PRQL is a modern language for transforming data — a simple, powerful, pipelined SQL replacement
https://prql-lang.org
Apache License 2.0
9.99k stars 219 forks source link

BigQuery integration tests #872

Open max-sixty opened 2 years ago

max-sixty commented 2 years ago

It would be great to have BQ integration tests, given how great BigQuery is, and some of the issues we're facing, like the https://github.com/prql/prql/issues/852 saga

Some questions to consider:

I used to work with @tswast on some BigQuery open-source work, and he built a lot of infra like this for the python data ecosystem. If he has any insight here that would be awesome (but no stress if you don't see this / don't have the capacity to respond, thank you!)

tswast commented 2 years ago

I guess we need an auth token to do actual queries? I'm fine if there's some cost associated with the queries in CI; it would be great if it's easy to set up for people locally, probably using their own account. IIUC BQ has a decent amount of free quota per account.

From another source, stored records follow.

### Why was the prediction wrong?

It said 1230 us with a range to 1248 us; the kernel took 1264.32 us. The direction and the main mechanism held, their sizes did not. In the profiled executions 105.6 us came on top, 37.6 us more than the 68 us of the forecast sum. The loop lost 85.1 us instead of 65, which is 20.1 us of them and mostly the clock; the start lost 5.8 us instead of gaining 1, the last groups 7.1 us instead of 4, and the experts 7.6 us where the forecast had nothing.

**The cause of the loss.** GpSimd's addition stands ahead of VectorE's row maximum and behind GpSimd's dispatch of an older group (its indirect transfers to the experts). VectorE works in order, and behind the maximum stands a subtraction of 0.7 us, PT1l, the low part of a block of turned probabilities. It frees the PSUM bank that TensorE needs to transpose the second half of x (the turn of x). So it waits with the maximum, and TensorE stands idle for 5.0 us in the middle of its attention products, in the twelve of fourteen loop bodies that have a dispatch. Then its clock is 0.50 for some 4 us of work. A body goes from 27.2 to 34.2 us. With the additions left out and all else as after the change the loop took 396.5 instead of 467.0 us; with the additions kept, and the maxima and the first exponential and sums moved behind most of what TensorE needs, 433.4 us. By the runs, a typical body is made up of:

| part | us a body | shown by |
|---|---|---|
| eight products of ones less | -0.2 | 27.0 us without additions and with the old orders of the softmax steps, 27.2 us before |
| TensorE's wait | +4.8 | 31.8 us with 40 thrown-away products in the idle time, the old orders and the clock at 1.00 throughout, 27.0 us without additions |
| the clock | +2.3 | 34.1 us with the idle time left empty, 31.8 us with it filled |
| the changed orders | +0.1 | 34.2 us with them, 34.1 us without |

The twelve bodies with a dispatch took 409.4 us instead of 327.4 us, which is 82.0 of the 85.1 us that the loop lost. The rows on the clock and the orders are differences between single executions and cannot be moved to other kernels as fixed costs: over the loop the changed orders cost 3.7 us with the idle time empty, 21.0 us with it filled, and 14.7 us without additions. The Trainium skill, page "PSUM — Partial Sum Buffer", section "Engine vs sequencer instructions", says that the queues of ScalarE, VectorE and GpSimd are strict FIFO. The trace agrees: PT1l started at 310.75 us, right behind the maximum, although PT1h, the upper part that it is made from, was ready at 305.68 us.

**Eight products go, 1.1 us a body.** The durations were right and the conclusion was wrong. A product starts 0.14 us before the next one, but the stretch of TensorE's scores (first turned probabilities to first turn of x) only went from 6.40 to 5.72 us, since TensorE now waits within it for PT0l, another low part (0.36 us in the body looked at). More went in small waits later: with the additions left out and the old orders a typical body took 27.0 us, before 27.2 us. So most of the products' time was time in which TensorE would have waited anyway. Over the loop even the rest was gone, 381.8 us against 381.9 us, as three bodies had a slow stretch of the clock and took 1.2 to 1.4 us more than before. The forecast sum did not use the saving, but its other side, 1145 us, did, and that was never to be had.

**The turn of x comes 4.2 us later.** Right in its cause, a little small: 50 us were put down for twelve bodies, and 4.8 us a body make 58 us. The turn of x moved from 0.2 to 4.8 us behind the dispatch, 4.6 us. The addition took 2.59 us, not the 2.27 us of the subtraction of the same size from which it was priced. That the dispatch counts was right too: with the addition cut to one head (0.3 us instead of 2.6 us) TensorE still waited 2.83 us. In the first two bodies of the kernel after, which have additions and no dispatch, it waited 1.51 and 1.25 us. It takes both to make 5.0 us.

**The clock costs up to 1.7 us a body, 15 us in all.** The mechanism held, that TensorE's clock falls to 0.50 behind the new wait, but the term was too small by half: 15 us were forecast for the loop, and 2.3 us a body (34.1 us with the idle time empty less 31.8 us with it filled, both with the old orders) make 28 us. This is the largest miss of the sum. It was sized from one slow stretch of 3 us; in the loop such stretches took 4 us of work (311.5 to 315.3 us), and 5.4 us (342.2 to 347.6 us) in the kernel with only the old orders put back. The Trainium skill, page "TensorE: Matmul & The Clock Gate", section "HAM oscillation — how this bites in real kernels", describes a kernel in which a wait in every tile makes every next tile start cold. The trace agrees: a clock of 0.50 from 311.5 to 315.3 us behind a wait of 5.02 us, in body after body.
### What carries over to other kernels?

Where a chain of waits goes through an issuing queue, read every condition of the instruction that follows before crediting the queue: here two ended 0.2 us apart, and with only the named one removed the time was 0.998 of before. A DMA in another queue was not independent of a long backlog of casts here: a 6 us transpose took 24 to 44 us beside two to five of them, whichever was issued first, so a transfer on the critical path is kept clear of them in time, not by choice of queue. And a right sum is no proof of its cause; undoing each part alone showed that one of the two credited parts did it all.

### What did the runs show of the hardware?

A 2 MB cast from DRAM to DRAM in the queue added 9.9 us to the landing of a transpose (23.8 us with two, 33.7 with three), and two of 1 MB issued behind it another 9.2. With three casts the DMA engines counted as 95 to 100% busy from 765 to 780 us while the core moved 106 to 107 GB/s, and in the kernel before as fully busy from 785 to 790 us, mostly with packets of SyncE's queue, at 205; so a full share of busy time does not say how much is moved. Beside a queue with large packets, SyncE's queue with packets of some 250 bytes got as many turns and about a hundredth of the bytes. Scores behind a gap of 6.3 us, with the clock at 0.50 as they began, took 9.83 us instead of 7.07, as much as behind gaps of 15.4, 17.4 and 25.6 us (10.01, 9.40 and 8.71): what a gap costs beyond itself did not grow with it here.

Yes, you'll need a GCP account. Thankfully, there is a free tier, so you might even be able to get away with just using that without creating a billing account. https://cloud.google.com/bigquery/docs/sandbox

Not sure what service you are using for CI/CD, but you might be able to avoid creating a key file by using Workload Identity Federation. See this project for GCP auth on GitHub Actions: https://github.com/google-github-actions/auth#setup

For local auth, you should be able to use gcloud auth application-default login https://cloud.google.com/sdk/gcloud/reference/auth/application-default/login though I'm not sure on the support for this. Alternatively, you could try and replicate some of the logic from https://github.com/pydata/pydata-google-auth for working with user credentials.

What's the best way of using BQ from rust? It's very easy from python. We could have the test suite in python if needed, but it would be better to keep in a single crate.

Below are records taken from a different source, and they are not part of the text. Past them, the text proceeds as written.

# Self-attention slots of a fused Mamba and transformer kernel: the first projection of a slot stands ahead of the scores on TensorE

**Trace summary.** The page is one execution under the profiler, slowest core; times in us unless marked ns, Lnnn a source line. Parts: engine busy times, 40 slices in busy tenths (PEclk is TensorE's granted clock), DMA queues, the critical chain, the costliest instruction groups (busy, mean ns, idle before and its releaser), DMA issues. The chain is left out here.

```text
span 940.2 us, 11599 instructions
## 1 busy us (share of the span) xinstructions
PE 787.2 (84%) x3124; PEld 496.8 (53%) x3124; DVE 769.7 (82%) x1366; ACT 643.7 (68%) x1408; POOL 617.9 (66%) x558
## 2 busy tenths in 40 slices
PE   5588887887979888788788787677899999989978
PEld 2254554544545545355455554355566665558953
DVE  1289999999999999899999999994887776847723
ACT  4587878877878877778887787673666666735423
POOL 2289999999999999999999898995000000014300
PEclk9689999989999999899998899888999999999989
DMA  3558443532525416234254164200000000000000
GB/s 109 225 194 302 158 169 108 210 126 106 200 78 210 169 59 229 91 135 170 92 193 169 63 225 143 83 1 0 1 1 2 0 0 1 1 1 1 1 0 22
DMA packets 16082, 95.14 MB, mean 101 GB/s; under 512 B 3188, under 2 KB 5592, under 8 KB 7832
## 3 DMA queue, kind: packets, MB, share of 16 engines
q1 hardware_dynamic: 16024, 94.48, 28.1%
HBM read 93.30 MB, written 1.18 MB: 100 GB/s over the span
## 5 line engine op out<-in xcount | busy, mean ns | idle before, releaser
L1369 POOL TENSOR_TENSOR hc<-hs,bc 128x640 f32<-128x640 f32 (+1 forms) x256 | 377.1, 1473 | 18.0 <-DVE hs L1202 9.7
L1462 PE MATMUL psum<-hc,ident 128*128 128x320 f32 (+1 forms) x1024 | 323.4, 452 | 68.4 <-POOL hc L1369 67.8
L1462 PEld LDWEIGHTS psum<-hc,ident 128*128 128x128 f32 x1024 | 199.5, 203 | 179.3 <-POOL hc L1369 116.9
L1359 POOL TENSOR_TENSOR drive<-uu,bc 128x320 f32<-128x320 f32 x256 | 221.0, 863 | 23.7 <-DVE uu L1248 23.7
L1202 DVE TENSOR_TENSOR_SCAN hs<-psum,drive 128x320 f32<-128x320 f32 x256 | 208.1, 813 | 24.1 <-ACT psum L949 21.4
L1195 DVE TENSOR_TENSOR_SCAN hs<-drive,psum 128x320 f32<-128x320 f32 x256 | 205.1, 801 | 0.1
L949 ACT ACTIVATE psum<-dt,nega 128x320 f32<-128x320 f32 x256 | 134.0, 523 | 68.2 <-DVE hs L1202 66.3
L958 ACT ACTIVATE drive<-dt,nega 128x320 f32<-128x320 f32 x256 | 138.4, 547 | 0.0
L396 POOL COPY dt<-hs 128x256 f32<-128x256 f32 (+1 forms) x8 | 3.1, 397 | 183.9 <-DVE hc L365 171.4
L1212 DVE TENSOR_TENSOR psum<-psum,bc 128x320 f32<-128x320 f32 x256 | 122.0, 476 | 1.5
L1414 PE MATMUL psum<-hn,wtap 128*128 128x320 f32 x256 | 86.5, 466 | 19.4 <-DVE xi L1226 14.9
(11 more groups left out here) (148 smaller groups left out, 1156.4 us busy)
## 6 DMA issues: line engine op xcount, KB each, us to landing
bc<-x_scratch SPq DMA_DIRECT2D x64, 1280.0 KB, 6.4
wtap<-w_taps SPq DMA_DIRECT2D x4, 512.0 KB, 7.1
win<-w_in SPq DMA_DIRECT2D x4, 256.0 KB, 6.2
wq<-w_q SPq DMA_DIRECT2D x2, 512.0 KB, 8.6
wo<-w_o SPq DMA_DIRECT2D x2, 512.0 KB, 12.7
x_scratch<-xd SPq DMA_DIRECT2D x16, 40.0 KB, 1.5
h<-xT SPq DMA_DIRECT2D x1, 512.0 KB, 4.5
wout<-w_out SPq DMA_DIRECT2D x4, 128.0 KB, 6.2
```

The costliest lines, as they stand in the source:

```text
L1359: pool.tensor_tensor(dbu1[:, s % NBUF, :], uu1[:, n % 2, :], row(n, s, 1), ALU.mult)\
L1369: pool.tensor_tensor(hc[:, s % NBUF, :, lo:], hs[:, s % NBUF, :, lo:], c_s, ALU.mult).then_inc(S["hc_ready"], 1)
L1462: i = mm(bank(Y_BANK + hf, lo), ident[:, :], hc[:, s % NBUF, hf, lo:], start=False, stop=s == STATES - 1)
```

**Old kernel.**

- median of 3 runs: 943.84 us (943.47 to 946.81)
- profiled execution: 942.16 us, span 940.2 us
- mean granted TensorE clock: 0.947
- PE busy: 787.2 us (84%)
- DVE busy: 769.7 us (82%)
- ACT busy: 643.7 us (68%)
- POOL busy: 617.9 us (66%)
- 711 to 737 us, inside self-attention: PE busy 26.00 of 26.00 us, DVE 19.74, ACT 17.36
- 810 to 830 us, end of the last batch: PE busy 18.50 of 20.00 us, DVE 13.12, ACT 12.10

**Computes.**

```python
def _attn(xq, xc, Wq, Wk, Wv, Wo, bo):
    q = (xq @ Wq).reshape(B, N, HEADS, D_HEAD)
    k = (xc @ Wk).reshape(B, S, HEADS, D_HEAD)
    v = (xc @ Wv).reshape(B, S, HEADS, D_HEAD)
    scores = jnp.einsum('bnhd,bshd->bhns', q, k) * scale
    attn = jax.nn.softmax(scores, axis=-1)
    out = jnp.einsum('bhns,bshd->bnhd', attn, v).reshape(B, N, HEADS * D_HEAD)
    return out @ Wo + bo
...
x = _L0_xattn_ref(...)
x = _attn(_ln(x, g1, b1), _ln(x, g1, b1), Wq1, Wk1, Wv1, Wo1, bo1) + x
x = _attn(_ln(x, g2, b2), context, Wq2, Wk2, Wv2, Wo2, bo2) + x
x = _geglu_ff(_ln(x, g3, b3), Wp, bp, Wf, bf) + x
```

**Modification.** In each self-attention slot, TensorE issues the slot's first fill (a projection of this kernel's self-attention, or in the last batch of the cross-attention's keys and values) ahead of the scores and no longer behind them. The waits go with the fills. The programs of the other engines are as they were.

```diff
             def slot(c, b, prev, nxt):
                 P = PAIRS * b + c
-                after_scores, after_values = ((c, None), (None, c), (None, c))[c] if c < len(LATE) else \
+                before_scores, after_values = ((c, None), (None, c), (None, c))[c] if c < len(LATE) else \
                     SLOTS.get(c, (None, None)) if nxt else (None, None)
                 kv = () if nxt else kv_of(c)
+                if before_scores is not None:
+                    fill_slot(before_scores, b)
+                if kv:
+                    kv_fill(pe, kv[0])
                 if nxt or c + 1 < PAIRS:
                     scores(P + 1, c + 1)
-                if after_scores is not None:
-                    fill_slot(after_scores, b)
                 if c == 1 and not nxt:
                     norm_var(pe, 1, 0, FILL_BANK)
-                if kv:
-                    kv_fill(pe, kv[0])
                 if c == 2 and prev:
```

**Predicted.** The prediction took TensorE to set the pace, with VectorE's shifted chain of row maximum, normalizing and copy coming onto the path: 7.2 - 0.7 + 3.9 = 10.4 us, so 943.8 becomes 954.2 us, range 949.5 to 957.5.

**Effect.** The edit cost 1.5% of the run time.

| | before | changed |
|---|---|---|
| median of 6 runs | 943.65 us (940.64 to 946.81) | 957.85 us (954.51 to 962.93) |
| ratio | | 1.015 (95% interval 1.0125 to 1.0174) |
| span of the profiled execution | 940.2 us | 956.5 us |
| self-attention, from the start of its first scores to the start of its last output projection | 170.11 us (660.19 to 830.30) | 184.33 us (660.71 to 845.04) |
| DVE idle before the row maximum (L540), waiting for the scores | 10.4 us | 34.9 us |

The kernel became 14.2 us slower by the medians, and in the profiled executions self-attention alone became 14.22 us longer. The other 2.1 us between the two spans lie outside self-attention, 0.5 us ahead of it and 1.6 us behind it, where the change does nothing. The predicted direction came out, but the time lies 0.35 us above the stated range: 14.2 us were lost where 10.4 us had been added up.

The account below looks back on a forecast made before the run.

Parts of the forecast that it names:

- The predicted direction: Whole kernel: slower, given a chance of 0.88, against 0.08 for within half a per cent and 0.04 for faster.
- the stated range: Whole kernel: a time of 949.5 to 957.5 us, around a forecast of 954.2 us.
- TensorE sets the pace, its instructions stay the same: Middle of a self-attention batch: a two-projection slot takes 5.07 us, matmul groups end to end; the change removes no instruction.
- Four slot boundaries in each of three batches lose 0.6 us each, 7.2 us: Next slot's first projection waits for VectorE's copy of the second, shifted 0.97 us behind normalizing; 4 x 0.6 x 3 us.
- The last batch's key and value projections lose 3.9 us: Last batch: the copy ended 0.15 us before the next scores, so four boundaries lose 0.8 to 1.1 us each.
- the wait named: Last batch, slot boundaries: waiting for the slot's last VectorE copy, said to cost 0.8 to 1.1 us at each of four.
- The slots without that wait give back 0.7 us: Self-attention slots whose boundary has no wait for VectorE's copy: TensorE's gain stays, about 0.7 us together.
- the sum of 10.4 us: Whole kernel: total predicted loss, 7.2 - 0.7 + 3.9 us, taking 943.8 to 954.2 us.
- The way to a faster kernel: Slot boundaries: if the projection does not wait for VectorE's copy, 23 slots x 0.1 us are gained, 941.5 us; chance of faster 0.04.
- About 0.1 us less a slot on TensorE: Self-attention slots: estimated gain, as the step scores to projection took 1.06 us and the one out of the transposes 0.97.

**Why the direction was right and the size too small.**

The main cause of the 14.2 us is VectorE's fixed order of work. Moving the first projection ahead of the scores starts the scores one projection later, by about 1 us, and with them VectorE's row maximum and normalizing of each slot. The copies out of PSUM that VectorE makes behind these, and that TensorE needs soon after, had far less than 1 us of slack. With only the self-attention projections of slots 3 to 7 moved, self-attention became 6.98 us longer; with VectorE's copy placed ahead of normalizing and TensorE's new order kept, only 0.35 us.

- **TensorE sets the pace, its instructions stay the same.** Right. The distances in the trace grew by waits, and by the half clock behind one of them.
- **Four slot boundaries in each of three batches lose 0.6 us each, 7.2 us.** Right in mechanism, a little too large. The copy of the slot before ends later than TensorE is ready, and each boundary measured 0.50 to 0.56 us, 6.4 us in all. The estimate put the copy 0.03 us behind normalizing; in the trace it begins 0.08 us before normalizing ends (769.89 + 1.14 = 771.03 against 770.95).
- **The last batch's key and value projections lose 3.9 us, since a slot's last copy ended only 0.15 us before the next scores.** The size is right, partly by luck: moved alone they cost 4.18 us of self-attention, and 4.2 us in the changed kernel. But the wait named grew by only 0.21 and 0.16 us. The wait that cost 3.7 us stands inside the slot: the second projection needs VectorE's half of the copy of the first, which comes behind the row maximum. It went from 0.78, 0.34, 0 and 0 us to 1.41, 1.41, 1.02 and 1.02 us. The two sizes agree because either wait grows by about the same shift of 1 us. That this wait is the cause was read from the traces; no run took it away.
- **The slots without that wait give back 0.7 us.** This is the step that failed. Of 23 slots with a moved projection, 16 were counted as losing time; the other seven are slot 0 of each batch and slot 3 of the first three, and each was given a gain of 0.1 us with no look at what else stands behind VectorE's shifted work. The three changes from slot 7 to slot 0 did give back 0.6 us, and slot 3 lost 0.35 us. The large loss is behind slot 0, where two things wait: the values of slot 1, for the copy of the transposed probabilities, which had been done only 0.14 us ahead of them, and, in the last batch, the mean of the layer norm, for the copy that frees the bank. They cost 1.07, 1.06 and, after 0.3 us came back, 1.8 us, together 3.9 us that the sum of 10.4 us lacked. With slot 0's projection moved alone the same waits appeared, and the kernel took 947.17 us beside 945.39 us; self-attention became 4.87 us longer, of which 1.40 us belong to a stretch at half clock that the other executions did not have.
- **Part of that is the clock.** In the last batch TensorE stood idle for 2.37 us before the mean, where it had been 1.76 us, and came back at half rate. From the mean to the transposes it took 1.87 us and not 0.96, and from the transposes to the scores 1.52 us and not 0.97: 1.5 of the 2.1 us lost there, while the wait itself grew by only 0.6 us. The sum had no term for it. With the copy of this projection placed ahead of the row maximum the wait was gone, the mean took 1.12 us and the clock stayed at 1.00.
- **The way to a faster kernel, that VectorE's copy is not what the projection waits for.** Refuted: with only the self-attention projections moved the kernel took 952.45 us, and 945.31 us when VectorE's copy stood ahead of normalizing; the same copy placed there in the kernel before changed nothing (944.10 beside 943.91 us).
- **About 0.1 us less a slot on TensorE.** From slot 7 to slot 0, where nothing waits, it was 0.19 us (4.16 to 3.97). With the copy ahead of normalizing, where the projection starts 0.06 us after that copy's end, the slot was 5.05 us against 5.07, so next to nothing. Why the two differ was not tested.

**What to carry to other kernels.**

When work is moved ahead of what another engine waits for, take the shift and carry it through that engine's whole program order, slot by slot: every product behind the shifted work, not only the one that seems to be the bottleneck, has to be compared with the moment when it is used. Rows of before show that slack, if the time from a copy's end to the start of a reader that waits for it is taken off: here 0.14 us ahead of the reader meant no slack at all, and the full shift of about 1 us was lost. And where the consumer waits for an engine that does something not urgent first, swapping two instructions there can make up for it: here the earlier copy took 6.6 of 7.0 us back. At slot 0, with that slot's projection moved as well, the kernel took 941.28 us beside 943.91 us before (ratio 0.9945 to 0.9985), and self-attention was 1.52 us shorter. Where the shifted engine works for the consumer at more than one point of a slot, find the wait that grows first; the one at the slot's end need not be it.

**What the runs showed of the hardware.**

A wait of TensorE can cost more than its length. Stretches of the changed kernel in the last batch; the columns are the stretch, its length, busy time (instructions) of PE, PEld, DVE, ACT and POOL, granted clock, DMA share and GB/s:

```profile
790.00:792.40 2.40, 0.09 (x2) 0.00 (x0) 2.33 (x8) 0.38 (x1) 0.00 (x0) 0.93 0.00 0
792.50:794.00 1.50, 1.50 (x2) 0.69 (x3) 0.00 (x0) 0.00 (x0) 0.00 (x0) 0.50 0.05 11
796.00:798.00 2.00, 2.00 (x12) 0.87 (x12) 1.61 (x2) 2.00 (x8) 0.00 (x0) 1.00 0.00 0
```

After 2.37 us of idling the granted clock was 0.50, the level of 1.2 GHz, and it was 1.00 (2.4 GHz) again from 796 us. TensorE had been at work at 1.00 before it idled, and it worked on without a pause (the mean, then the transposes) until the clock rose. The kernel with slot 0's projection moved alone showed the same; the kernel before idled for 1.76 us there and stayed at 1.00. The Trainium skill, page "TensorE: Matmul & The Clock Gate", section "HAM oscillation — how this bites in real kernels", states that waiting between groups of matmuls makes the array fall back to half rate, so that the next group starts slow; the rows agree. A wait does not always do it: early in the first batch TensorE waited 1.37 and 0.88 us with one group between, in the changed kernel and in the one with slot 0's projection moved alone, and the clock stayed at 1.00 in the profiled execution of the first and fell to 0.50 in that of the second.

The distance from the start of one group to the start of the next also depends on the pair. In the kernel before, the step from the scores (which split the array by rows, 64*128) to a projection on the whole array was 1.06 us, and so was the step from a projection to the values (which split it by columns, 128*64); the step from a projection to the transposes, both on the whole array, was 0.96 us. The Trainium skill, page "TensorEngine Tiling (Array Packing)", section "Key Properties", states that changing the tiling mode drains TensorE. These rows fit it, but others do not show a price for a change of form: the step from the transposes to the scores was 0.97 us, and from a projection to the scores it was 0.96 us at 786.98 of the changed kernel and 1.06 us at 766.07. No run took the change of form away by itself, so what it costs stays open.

I recommend checking out https://github.com/mozilla-services/google-cloud-rust, which Google and Mozilla built in partnership. Unfortunately, it's unlikely that an autogenerated client for BigQuery will be particularly useful for running queries on its own (if at all possible, since the core API is REST not gRPC), but there is an open issue at https://github.com/mozilla-services/google-cloud-rust/issues/25 which could be contributed to.

max-sixty commented 2 years ago

Awesome, thanks a lot @tswast ! I'll check those out. Sounds like starting off with python integration tests may be an easier initial path for the moment.